4 Discussion 4.1 Time symmetry of ground temperature

The daily cycle is an important property of the boundary layer. The temperature peak and trough can occur in one day，with little change in time interval. Figure 6 shows the daily distribution of the daily maximum and minimum ground temperatures at the study site.

For asphalt pavement，the maximum and minimum temperatures appeared at 15:00 and 08:00，respectively， at the surface; the time span was 7 hours. At the 30-cm depth，the maximum temperature appeared at 23:30–24:00，and the minimum temperature was at 12:30–13:00. At the 50-cm depth，the maximum temperature appeared at 23:30–24:00，and the minimum temperature was at 16:00–16:30. For sand pavement， the maximum temperature appeared at 14:30 and the minimum temperature appeared at 07:00–07:30. At the 30-cm depth，the maximum and minimum appeared at 23:30–24:00 and 13:00–13:30，respectively. The appearing time of the maximum and the minimum were similar at the depth of 78 cm. As the depth increased beyond 30 cm，the temperature symmetry with the daily cycle gradually disappeared. When it was completely free from the influence of solar radiation，the BLBS thickness was less than 50 cm. So these results were quite reasonable.

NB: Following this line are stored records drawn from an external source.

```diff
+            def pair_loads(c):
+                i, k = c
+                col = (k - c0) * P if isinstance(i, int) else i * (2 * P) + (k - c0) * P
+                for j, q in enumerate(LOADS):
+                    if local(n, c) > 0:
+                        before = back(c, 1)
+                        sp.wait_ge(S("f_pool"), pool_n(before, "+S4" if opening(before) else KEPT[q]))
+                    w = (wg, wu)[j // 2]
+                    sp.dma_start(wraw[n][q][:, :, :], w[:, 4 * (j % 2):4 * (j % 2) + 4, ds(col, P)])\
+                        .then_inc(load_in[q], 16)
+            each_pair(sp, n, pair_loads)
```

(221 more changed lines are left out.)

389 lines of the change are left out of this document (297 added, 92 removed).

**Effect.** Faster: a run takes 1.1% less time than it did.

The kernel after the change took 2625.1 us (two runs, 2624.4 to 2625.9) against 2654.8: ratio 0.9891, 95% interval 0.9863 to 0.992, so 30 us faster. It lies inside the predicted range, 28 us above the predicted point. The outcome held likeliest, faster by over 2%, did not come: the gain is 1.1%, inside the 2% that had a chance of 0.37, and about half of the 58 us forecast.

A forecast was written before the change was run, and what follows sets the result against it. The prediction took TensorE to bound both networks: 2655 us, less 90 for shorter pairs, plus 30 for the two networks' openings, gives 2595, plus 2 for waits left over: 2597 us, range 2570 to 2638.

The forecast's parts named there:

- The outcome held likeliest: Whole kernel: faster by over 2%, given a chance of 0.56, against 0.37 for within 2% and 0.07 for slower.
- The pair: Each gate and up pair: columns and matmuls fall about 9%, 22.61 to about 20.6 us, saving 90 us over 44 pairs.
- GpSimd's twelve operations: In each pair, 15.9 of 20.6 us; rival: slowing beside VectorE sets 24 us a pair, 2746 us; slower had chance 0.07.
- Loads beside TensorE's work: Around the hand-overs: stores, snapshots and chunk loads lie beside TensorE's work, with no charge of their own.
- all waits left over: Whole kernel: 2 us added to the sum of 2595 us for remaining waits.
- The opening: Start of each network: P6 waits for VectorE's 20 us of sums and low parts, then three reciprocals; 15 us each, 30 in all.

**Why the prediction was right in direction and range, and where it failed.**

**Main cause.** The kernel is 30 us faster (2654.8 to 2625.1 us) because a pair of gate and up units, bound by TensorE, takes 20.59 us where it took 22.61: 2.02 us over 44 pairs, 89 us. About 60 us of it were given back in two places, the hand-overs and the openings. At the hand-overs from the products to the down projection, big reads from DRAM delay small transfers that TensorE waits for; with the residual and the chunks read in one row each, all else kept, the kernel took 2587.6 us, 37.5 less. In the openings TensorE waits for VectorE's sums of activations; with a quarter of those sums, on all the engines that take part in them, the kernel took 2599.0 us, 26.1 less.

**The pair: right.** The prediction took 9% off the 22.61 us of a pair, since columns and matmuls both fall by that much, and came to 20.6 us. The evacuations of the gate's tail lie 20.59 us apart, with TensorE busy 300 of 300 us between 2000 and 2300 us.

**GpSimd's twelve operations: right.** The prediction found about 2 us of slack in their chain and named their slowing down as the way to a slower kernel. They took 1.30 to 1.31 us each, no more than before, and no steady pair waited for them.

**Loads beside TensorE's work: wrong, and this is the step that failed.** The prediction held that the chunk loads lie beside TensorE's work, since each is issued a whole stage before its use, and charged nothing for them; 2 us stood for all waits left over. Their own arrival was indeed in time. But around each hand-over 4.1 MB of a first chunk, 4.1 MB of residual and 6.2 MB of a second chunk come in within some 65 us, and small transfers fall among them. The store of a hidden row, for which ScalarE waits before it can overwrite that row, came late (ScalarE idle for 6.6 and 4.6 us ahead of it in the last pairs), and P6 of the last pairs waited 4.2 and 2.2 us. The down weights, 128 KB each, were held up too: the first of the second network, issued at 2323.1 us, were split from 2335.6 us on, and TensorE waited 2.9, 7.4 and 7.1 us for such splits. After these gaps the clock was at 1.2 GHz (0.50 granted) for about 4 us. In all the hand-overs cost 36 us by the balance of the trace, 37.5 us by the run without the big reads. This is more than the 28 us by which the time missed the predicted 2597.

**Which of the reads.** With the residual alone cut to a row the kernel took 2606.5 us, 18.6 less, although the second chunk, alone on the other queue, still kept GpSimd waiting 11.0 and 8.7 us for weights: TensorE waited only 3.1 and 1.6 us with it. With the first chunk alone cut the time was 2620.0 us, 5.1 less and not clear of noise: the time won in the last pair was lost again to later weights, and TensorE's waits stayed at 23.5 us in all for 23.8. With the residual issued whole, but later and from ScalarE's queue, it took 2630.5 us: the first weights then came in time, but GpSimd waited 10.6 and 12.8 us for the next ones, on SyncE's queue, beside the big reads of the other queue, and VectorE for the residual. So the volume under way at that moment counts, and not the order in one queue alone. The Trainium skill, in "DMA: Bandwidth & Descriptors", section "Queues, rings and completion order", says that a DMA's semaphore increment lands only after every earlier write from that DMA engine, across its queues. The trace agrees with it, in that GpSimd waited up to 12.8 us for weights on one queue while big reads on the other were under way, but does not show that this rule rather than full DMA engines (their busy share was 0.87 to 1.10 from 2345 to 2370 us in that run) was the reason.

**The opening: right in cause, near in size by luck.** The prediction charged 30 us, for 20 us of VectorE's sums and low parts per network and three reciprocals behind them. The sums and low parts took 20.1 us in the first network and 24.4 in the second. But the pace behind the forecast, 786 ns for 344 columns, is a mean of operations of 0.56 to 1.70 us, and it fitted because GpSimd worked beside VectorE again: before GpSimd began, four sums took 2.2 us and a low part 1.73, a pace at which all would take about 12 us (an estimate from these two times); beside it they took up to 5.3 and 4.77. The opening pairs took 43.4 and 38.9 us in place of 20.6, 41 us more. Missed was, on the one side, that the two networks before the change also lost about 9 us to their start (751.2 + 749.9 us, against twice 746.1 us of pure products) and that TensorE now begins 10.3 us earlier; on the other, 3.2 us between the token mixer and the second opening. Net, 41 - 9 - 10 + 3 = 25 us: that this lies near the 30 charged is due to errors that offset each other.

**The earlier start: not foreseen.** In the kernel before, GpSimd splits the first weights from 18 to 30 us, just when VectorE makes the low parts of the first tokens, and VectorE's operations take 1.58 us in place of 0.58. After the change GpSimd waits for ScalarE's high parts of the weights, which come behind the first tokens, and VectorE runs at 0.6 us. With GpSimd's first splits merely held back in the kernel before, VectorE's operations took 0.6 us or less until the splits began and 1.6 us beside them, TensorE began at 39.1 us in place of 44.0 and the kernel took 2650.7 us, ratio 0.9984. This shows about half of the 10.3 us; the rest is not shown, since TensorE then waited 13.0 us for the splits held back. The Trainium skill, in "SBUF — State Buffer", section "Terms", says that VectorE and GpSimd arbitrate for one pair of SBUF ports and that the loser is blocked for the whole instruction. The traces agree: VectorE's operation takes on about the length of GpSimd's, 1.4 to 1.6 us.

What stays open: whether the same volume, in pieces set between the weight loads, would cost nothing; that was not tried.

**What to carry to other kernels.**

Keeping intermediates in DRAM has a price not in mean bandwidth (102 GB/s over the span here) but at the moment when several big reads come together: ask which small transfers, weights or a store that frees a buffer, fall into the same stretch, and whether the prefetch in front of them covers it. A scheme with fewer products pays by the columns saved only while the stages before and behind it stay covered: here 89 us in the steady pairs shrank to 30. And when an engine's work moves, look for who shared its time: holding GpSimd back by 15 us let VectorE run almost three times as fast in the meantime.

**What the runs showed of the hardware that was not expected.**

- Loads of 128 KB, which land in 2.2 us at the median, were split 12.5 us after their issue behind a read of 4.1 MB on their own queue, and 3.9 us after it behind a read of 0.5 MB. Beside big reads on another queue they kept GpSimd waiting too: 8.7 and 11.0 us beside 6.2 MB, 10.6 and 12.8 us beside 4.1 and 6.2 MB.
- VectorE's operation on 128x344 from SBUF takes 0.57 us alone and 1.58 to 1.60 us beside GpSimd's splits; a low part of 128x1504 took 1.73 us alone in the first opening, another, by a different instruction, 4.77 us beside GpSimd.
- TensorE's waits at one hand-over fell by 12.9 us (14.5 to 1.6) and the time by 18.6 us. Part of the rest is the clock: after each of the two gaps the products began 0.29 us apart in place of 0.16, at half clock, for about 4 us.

4.2 The boundary layer and heat flux

The boundary layer thickness may reflect the intensity of heat transfer. The thicker the BLAS is，the greater the turbulence intensity and sensible heat flux are. Compared with sand pavement，there were smaller changes in latent heat flux on the asphalt pavement over a year，and the total amount was also smaller.

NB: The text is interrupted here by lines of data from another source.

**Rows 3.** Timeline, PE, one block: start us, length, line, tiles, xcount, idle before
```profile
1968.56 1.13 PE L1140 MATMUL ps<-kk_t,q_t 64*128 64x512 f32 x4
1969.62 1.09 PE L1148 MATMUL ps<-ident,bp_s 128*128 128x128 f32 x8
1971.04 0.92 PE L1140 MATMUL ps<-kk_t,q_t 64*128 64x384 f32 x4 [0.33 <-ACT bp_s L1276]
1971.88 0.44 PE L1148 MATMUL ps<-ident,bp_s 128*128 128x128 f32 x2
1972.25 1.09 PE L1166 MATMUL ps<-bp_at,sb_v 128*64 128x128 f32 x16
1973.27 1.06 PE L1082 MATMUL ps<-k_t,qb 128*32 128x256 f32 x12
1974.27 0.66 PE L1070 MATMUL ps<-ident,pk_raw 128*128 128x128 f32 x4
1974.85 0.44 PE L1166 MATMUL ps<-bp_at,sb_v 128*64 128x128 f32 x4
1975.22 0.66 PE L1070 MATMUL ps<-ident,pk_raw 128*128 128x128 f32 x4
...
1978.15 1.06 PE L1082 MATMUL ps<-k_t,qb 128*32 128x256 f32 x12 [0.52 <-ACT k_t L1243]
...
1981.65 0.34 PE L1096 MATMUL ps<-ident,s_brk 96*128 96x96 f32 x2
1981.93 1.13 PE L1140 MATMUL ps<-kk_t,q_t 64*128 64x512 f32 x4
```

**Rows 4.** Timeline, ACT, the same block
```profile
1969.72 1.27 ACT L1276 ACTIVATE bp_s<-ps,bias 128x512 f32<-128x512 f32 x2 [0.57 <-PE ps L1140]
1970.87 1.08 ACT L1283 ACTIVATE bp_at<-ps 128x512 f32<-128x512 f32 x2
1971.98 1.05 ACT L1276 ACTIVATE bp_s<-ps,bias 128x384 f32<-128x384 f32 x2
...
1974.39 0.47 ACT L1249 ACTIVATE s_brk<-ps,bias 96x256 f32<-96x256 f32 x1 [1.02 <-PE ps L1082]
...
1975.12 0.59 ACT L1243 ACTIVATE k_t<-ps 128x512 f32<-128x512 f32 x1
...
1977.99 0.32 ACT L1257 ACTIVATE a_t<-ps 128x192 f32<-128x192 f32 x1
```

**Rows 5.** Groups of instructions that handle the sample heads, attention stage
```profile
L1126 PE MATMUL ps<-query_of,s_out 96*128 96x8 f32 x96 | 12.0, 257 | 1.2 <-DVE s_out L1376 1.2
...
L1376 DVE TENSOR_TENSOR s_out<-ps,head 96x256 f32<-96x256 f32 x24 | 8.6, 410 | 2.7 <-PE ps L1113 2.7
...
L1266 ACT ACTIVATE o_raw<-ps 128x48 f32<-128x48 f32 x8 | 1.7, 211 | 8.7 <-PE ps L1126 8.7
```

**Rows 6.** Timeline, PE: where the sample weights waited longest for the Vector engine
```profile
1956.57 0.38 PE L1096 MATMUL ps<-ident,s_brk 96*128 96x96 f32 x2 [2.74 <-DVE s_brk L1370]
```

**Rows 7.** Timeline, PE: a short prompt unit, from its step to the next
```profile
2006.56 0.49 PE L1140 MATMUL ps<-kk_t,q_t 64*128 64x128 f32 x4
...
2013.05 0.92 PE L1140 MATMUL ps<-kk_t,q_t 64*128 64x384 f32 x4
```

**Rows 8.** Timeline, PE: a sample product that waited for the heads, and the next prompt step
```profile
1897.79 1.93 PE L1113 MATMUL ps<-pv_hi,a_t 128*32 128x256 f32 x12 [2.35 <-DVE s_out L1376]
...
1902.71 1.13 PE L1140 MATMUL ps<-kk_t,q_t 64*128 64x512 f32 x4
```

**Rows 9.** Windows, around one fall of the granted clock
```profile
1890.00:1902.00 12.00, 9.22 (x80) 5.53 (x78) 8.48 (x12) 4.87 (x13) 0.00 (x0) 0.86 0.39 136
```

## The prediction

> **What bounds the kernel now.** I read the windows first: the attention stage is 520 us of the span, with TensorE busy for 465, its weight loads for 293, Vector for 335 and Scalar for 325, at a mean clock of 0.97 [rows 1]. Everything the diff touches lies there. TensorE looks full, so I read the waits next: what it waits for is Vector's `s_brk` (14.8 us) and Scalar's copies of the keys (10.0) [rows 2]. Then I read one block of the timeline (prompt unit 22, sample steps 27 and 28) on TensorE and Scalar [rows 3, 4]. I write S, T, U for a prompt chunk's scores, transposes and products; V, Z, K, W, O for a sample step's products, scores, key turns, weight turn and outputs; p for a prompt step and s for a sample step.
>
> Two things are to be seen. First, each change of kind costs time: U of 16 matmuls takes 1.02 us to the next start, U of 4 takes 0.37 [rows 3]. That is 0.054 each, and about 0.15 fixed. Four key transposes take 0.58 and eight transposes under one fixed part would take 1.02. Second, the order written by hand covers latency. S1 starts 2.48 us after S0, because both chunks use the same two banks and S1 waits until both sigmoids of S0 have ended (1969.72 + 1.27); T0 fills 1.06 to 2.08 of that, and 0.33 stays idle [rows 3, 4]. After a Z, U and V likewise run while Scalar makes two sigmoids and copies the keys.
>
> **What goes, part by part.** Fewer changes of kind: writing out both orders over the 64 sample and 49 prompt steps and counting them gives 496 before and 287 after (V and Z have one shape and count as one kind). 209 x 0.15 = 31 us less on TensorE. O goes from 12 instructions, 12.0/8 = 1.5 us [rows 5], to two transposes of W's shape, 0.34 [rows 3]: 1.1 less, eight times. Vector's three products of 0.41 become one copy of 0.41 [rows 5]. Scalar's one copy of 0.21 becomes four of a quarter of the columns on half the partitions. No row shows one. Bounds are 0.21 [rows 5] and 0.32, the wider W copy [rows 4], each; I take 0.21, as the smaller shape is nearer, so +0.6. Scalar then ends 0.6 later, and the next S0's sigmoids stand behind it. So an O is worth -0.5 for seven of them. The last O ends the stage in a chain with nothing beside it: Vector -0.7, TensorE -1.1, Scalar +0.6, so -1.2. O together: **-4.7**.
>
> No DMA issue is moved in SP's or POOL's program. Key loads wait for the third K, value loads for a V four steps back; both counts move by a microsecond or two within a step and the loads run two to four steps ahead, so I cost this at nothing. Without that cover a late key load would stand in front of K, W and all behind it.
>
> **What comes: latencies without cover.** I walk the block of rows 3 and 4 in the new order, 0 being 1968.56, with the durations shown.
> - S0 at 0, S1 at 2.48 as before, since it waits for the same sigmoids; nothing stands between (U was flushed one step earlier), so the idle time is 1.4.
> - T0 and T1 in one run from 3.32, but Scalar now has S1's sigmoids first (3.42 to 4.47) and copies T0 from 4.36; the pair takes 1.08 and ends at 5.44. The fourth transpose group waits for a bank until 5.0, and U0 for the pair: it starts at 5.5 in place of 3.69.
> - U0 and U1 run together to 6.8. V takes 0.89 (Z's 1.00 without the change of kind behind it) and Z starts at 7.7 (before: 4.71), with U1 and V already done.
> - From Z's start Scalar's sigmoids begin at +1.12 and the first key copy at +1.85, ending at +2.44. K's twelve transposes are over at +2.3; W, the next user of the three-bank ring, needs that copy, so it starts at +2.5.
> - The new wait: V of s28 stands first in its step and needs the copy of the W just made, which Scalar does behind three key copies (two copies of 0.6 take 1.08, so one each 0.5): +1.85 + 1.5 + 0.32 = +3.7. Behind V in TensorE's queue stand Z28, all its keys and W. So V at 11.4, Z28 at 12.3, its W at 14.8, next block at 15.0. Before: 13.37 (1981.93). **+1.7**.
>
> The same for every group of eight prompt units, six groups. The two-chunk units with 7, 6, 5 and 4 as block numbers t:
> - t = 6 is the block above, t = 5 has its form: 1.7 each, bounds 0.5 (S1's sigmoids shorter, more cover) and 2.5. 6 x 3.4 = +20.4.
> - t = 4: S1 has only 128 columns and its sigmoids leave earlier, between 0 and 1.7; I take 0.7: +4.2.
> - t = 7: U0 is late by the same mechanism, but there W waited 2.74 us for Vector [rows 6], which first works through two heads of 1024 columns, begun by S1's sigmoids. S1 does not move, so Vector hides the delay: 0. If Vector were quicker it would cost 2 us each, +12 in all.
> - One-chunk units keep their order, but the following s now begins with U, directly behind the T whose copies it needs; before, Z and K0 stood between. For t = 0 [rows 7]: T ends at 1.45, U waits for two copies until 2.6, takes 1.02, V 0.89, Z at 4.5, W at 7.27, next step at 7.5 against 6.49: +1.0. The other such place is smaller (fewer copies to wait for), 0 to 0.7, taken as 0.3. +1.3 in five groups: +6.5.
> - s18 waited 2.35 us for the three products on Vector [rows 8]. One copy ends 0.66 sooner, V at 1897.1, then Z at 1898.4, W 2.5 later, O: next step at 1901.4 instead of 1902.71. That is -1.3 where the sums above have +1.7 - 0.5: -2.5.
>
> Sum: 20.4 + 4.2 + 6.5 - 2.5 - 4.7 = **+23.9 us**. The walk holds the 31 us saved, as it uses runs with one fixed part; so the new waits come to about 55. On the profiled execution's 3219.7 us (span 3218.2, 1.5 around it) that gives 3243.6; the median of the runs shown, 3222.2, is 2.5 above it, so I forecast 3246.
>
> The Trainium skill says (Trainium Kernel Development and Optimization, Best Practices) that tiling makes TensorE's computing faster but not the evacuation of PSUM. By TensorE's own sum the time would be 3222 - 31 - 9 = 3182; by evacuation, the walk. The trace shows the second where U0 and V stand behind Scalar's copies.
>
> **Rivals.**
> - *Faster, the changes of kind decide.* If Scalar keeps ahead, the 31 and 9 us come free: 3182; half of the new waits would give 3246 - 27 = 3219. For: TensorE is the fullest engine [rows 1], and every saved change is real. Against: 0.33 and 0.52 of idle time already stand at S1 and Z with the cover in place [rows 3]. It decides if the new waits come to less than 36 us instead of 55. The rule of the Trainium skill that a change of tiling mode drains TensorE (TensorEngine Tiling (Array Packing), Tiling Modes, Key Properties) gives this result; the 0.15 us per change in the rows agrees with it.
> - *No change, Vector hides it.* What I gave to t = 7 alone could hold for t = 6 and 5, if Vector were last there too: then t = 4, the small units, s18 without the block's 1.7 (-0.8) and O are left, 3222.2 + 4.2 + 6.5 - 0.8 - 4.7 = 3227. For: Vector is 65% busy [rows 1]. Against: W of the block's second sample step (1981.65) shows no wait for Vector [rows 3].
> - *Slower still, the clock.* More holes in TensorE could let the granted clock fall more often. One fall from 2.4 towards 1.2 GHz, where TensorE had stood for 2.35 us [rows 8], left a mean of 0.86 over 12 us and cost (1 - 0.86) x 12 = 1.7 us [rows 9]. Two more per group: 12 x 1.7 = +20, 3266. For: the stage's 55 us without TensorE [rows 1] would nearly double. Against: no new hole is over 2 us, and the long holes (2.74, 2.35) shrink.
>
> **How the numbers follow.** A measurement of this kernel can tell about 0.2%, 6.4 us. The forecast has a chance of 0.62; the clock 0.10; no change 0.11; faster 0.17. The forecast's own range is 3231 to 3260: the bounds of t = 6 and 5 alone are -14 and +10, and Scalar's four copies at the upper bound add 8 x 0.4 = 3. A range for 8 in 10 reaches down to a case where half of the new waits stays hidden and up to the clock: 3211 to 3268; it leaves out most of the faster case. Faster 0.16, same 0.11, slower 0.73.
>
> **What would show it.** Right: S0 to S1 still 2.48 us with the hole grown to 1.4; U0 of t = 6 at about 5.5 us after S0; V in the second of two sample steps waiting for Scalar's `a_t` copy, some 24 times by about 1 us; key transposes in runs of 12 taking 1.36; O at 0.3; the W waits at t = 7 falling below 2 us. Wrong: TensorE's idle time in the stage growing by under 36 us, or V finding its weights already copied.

Figure 7 shows the relationship between soil heat flux and soil temperature at the 5-cm depth below the pavement surface. Soil heat flux and temperature showed a linear relationship under the asphalt pavement; when the temperature rose by 2 ℃，the soil heat flux increased by about 0.94 W/m². In contrast，soil heat flux and temperature showed a secondary polynomial relationship under the sand pavement. When the temperature rose by 2 ℃，the soil heat flux increased by about 3.74 W/m². The average net radiation flux(R_n)values were 86.4 and 75.9 W/m² above the asphalt and sand pavement，respectively(Zhang et al.， 2016). Soil heat flux at the bottom of BLBS was small， less than 0.05 times of Rn. Thus，we concluded that this method can provide a more stable upper boundary for the temperature field analysis.

5 Summary

Based on continuous in-situ monitoring data on soil temperature，wind velocity，and soil heat flux，the thicknesses of BLAS and BLBS were calculated by a novel method proposed in this paper. The method was based on atmospheric boundary layer theory and the heat transfer theory. The BLAS was thick in the cold season and thin in the warm season. The BLBS was thin in the freezing and thawing processes but was relatively thicker in the freezing stage; the maximum thickness appeared in the thawing stage. For asphalt pavement，the BLAS thickness varied between 2.90 and 4.31 mm and the BLBS varied between 28.00 and 45.38 cm. For sand pavement，the BLAS thickness varied between 2.55 and 3.29 mm and the BLBS varied between 15.00 and 46.44 cm. Regarding daily cycles and soil heat flux，analysis of ground temperature changes revealed that the Soil heat flux at the bottom of BLBS was less than 0.05 times to that of R_n. The symmetry of the heat flux and the daily temperature cycle disappeared at depths beyond 30 cm. The boundary layer thickness calculation method presented in this paper can thus provide a more stable upper boundary for temperature field analysis.

Acknowledgments:

This research was supported by the Natural Science Foundation of China(41330634 and 41301071)，and the Independent Research Project of State Key Laboratory of Frozen Soil Engineering(SKLFSE-ZQ-19). We would like to express our sincerest gratitude to the anonymous reviewers for providing us with constructive and insightful comments and suggestions.